Así, Alejandro logra frenar la ofensiva persa y, con su maniobra, vence al enemigo. Darío consigue librarse del cerco fatal y huye, como en Issos. Pero esta vez el ave fénix no renacerá de sus cenizas. Poco tiempo después, uno de sus generales lo traiciona y acaba siendo asesinado sin haber podido reunirse con su familia. Con él, muere la dinastía de los aqueménidas. Alejandro se adueña de su Imperio, pero no modifica las fronteras. Continúa su aventura en India y, recién entonces, su entorno logra convencer­ lo de atemperar su ímpetu conquistador. Muere en 324 a. C., a los treinta y tres años. A esa edad, Darío aún no había asumido como emperador. Nunca le perdonará a Parmenión haberle impedido atrapar a su presa.

Con la muerte de Alejandro, se desmiembra el inmenso aunque frágil Imperio que había construido: sus generales más poderosos se atribuían una parte del territorio, que se dividió en tres: la Macedonia antigónida, el Asia seléucida y el Egipto lágida.
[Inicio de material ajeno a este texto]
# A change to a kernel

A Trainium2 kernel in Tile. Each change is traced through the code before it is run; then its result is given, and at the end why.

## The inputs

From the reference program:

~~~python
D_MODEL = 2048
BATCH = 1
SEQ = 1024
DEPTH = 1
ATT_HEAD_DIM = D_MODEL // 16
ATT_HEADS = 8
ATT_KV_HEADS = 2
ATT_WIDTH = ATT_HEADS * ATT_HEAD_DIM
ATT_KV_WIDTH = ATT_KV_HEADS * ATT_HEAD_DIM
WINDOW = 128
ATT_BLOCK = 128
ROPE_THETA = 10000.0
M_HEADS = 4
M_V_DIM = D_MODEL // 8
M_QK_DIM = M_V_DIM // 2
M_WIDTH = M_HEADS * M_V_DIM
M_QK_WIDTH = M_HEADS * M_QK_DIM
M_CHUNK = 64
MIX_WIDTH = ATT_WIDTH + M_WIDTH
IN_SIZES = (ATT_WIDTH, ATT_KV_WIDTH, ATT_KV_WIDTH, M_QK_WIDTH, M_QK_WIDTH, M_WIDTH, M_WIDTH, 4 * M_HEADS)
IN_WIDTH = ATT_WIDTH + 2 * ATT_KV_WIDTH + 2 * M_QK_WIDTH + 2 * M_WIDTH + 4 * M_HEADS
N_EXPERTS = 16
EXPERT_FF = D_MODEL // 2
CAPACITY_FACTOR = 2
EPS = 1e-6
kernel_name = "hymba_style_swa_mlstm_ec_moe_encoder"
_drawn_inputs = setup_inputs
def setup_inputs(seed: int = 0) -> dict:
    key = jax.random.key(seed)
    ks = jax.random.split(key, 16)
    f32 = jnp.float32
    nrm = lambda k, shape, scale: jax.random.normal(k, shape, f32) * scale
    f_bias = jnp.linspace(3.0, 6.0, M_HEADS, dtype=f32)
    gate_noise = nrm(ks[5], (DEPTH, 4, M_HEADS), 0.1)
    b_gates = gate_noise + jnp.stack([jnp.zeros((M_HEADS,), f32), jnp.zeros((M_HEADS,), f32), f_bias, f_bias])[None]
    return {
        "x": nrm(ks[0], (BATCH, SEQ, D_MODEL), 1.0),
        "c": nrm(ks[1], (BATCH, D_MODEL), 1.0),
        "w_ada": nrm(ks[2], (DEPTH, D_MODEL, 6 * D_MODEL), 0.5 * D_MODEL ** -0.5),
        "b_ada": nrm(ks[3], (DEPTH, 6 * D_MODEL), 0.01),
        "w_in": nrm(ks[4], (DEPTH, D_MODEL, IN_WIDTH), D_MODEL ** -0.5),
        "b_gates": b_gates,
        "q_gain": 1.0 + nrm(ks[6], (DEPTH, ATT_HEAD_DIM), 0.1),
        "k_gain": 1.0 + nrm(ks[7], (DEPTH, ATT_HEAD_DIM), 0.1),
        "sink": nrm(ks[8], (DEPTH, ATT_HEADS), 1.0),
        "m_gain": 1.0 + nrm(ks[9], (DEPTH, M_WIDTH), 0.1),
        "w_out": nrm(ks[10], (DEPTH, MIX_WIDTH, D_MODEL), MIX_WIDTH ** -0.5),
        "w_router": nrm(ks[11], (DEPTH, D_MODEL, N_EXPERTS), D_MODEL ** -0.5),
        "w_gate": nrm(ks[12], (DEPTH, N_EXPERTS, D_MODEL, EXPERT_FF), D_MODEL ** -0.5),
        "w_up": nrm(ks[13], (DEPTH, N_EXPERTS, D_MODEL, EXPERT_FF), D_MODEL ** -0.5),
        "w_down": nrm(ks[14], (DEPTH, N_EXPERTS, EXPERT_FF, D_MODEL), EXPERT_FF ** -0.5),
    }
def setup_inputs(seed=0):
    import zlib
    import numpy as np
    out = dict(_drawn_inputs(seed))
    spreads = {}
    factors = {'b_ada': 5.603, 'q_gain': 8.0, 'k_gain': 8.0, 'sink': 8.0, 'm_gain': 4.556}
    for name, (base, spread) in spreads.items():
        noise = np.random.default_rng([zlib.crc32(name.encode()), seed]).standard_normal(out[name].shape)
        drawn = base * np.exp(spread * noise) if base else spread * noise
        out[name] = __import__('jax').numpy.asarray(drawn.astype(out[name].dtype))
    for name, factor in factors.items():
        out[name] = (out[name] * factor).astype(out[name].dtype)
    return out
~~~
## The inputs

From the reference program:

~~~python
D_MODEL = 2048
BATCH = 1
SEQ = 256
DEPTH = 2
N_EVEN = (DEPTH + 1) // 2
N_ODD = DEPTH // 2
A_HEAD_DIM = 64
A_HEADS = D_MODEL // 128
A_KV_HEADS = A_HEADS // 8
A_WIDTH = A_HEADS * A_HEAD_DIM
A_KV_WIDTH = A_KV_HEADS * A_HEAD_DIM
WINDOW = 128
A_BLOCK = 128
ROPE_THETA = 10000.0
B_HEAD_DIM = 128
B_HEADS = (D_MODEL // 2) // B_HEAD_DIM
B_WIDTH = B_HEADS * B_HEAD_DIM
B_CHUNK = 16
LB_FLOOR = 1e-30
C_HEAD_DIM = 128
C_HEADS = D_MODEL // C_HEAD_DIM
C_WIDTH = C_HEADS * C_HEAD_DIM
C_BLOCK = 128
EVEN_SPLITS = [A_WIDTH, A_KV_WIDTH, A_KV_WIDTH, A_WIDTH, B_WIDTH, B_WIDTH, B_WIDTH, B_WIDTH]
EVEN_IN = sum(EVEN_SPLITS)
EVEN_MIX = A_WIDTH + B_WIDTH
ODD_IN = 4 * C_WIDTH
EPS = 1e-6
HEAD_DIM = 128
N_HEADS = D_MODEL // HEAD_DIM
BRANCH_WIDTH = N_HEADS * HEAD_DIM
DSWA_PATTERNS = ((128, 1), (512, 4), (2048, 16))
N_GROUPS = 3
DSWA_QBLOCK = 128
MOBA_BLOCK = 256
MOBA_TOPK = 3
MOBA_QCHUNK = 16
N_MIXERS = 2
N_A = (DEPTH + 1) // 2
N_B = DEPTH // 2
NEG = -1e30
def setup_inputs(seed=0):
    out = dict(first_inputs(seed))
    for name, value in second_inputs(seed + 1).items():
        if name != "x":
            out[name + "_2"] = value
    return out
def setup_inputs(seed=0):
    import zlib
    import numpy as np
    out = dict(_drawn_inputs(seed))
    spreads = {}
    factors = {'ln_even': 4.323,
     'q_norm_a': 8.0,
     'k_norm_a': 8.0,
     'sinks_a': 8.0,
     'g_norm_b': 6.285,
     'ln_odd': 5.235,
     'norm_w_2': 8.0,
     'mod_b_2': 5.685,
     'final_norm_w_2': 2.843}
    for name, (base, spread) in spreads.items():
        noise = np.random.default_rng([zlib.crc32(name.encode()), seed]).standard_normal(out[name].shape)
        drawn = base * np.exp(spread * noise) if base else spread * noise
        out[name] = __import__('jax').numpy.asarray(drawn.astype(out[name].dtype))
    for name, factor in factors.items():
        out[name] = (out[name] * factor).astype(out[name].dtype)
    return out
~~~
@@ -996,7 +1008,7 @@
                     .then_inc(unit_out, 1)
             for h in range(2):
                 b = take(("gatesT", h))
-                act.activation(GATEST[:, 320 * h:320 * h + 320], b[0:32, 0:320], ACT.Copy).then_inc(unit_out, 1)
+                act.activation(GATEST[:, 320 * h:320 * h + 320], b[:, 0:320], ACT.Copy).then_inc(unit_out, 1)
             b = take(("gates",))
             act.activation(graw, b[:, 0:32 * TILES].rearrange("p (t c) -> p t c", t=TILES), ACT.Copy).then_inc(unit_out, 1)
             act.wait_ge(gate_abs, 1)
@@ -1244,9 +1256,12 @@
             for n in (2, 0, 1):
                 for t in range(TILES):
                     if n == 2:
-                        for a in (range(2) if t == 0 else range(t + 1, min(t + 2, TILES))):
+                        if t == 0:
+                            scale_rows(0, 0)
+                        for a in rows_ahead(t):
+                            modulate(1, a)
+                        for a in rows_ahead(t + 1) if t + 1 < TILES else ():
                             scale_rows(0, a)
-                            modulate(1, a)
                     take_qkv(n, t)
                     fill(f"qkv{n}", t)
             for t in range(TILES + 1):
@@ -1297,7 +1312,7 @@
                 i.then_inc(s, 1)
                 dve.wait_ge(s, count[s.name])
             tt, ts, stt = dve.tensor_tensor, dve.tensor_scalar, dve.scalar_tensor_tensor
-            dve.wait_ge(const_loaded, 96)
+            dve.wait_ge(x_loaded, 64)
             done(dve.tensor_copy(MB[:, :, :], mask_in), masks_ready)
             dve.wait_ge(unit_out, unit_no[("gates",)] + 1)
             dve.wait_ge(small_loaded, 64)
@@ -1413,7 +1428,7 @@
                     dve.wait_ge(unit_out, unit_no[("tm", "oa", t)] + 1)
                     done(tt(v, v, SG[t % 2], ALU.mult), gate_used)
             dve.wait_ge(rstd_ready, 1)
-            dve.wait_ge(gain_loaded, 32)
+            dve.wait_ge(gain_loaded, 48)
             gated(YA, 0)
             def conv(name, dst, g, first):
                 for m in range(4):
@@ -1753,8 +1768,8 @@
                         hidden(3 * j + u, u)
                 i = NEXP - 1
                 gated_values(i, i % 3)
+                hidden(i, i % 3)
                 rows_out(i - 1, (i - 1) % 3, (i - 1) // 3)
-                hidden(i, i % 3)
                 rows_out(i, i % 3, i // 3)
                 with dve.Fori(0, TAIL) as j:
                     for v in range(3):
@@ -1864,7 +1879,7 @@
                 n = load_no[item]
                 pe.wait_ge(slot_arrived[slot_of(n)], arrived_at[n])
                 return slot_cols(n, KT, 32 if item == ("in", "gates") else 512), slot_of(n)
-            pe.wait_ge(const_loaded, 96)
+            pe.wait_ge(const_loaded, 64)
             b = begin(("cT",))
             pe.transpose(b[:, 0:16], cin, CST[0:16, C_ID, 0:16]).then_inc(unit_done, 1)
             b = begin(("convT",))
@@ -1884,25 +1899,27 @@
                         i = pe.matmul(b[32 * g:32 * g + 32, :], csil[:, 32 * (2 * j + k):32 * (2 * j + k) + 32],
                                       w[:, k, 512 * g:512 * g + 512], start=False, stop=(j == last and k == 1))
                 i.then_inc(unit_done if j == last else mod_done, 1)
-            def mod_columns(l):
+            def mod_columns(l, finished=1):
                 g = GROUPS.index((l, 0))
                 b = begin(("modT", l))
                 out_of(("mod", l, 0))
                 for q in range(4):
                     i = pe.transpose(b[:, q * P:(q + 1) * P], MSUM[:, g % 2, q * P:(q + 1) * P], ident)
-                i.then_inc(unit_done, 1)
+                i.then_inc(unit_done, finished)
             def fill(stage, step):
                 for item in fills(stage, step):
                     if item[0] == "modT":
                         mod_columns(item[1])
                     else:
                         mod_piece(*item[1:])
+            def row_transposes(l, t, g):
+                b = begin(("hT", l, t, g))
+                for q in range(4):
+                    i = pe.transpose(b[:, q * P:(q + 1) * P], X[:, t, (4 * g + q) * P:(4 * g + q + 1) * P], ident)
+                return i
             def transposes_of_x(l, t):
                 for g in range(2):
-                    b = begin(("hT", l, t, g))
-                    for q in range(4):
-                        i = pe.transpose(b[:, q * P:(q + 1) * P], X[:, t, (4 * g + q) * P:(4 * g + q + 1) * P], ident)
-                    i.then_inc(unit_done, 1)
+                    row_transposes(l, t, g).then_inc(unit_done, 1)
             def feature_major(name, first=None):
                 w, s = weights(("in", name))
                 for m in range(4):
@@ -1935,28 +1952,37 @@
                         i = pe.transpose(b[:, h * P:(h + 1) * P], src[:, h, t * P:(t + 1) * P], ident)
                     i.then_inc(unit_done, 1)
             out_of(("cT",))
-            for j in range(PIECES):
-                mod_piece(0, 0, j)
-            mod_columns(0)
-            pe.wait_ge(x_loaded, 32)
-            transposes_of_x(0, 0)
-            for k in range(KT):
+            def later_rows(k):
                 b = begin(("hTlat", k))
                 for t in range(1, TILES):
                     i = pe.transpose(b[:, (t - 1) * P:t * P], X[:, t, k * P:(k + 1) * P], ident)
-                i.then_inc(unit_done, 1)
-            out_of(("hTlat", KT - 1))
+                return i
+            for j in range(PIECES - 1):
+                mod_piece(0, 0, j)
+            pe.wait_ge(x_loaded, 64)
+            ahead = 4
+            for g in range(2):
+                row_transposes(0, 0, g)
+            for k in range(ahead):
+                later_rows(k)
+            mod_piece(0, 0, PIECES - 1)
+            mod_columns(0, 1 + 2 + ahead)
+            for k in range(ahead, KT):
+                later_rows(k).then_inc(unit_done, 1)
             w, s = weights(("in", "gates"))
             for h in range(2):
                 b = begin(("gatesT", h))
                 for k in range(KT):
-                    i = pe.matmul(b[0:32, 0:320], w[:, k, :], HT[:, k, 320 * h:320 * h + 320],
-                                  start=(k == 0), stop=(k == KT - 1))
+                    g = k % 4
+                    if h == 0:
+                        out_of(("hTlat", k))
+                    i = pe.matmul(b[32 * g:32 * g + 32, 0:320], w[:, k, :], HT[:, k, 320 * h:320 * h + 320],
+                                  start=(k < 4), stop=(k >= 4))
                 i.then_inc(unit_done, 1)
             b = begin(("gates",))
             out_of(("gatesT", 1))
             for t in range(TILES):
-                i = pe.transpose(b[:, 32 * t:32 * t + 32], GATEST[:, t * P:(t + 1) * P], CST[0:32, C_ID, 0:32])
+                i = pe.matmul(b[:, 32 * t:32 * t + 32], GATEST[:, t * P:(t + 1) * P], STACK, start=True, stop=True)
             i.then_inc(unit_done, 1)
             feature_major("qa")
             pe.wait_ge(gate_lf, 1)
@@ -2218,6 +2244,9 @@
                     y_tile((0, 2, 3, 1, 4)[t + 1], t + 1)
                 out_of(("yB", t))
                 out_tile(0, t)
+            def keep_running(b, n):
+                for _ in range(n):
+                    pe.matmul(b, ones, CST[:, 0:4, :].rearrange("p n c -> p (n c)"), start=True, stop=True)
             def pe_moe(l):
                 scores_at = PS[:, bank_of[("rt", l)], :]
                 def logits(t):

La fragmentación precedió a la inexorable descomposición de cada uno de los tres imperios residuales. El Imperio persa renace en el siglo iii con el fundador de la dinastía sasánida, Ardashir, quien invoca a sus gloriosos antepasados: Ciro el Grande, Darío el Grande y Jerjes. De más está decir que la figura de Darío III, símbolo de la abrupta caída del primer Imperio, es condenada al descrédito. Lo mismo hacen los iraníes hasta el día de hoy con el “Maldito Alejandro”.

Pero Darío tiene sus méritos. ¿Acaso algún hombre podría haber detenido a Alejandro? Y sin ese adversario tenaz y organi­ zado a pesar de todo, sin la energía denodada que desplegó para frenar al invasor y salvar su Imperio, tal vez Alejandro no hubiera alcanzado la cima de la gloria, ni se hubiera convertido en el más extraordinario de todos los comandantes y en una de las figuras más descollantes de la historia de la humanidad. Pero así como el duelo es un acto sublime para uno de ellos, para el otro es una tragedia. Y nada transmite mejor el penoso destino de aquel que ha caído en desgracia que aquella tremenda frase que, unos años antes, había pronunciado el galo Breno durante el atroz saqueo de Roma (390 a. C.): “¡Ay de los vencidos!”.